Bené Brown aborda temas como compaixão, perfeccionismo, vergonha, resiliência, gratidão, conexão, amor, medo e pertencimento de um modo profundo e simples. Uma das coisas que mais gostei é que ela não expõe os temas de uma forma genérica e não toma o senso comum como parâmetro, como se todos achássemos que as palavras têm o mesmo significado. Ela sabe que não é assim.


“Prefiro debates sobre o significado das palavras que são importantes para nós à ausência de discussão sobre elas.” Bené Brown

Também não é tocar no tema por tocar. Há um propósito. A questão é como cada uma dessas coisas ajuda ou atrapalha na busca de uma vida plena, quais são as correlações e implicações.


3- Ela sabe do que está falando.

Como eu já disse não é mais um livro sobre autoajuda com clichês e lugares comuns. Bené Brown é uma pesquisadora e traz no livro o resultado de suas pesquisas de modo consistente e transparente. Inclusive, no final da obra explica como suas pesquisas são realizadas. As referências, trabalhos consultados, obras completares estão à disposição leitor. Aliás, isso é outro ponto benéfico do livro.

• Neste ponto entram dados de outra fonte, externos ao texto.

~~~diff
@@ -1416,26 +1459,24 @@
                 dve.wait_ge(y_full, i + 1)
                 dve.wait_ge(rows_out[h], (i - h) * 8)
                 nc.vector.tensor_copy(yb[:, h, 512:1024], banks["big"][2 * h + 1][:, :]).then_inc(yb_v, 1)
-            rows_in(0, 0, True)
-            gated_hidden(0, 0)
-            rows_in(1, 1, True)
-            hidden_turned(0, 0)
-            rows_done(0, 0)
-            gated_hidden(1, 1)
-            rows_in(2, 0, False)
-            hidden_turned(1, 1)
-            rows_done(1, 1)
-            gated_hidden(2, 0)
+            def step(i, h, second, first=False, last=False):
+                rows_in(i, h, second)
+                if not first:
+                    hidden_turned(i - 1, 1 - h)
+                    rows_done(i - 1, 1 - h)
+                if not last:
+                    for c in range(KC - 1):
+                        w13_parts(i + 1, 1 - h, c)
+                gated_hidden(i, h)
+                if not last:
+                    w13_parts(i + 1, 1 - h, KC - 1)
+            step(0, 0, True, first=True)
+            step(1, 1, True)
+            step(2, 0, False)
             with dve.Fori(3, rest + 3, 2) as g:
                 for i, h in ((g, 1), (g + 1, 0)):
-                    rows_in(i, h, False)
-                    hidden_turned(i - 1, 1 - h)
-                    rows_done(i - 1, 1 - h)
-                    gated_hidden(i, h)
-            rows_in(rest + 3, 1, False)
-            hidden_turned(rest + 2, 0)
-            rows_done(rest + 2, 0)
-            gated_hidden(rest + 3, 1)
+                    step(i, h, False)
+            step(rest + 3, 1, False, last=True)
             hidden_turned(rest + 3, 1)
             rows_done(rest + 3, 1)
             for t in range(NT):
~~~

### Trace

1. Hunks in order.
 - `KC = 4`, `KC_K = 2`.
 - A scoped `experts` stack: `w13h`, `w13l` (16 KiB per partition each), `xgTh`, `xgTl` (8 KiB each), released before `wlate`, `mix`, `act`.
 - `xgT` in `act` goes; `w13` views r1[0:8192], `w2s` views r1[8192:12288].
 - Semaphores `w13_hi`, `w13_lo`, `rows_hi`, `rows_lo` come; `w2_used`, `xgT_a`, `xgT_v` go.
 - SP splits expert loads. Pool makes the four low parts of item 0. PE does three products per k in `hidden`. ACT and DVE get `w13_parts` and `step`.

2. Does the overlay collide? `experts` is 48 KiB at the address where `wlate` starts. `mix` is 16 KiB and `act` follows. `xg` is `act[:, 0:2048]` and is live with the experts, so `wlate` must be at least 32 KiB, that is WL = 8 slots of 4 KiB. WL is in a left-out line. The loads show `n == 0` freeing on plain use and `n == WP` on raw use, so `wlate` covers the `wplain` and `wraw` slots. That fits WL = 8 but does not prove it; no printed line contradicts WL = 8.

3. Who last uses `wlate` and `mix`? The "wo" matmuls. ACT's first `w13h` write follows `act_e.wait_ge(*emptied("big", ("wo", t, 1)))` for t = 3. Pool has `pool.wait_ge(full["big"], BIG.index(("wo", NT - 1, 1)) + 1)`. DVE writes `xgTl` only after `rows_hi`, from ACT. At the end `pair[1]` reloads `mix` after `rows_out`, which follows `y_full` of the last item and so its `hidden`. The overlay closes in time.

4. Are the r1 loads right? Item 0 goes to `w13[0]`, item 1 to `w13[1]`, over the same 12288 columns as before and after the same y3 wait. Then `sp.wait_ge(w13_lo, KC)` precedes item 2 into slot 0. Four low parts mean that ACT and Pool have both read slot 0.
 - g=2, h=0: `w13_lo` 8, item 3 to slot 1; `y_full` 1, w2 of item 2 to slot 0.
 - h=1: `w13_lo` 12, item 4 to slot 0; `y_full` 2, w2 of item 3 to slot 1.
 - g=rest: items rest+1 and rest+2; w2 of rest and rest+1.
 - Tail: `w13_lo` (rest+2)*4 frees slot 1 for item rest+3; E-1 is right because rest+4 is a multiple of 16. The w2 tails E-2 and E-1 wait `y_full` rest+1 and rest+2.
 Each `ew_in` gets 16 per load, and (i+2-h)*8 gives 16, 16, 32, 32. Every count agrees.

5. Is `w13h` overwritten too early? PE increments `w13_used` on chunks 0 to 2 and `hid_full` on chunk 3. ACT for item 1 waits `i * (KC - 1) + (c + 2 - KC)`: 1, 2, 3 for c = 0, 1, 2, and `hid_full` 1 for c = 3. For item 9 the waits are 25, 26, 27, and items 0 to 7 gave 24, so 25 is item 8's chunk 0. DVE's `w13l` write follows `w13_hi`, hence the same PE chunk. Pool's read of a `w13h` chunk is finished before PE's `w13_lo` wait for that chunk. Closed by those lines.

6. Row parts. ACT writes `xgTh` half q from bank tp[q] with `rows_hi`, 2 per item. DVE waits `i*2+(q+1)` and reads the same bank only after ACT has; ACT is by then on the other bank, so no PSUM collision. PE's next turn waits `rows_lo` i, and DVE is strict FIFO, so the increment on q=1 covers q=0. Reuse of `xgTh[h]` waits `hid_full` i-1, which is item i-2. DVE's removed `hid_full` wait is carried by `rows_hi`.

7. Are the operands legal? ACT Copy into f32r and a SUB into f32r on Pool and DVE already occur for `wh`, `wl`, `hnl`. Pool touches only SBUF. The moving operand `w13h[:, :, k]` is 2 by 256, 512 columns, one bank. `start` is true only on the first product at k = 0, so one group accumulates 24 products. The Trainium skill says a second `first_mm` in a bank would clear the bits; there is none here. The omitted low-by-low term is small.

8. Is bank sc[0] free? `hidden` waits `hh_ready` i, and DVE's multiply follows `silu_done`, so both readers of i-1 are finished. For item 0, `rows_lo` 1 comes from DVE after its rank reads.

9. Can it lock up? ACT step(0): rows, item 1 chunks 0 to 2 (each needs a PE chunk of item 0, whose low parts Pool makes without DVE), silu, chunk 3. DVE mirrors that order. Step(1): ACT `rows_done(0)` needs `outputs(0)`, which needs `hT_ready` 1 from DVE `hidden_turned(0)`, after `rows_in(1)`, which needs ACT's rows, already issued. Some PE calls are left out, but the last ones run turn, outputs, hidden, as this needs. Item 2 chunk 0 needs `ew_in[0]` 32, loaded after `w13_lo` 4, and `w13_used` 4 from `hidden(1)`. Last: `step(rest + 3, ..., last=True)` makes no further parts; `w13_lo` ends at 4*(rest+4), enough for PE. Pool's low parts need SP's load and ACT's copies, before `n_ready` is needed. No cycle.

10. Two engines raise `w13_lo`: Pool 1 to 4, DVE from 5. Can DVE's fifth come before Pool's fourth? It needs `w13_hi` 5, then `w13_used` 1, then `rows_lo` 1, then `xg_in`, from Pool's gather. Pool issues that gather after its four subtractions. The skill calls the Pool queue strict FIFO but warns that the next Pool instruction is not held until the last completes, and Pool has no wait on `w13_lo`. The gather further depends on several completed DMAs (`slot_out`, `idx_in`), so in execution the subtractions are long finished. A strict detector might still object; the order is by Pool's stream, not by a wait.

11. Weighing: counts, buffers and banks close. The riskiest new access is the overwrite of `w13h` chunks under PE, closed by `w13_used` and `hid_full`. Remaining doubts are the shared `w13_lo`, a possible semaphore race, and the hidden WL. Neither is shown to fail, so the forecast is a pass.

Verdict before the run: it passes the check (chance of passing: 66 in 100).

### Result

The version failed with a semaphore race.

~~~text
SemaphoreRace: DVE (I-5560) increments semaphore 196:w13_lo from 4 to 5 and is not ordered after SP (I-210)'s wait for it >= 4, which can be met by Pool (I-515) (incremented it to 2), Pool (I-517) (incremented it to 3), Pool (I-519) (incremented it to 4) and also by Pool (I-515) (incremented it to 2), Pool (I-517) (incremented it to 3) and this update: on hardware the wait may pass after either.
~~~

4- Referências e caminhos alternativos para quem quer saber mais

Se você se interessar mais por alguns dos temas ou estudos citados, a autora aponta exatamente onde e como saber mais. Há um série de livros e sites indicados ao longo dos capítulos para quem desejar se aprofundar mais em algum dos pontos abordados.


5- Parte prática

Ao final de cada diretriz a autora apresenta o tópico RIA – Reflexão, Inspiração, Ação. Bené traz exemplos de como ela faz o próprio RIA em cada diretriz incentiva o leitor a montar o seu checklist de Reflexão, inspiração e ação. Isso traz uma dimensão positiva ao livro, pois guia o leitor para a transição entre a teoria apresentada e prática.


6- Refletir sobre a própria história

Como alguém que ama contar histórias não poderia deixar de fora esse baita motivo. A história pessoal vai fazer parte de todo o enredo do livro. Aceitar quem somos envolve aceitar e encarar a nossa história. Abraçá-la. Se você está nesse processo, esta leitura vai ajudar bastante.


Também para quem conta a história dos outros é um ponto interessante. Como nos relacionamos com a nossa história, diz muito sobre como vamos nos relacionar com as histórias dos outros. Além de ajudar a identificar como o outro lida com os temas sensíveis de sua vida como vergonha e medo, o livro trazer lições valiosas para colocar em prática no momento de gerar conexão com outras pessoas. E se há algo que pessoas que contam histórias precisam é saber gerar conexão.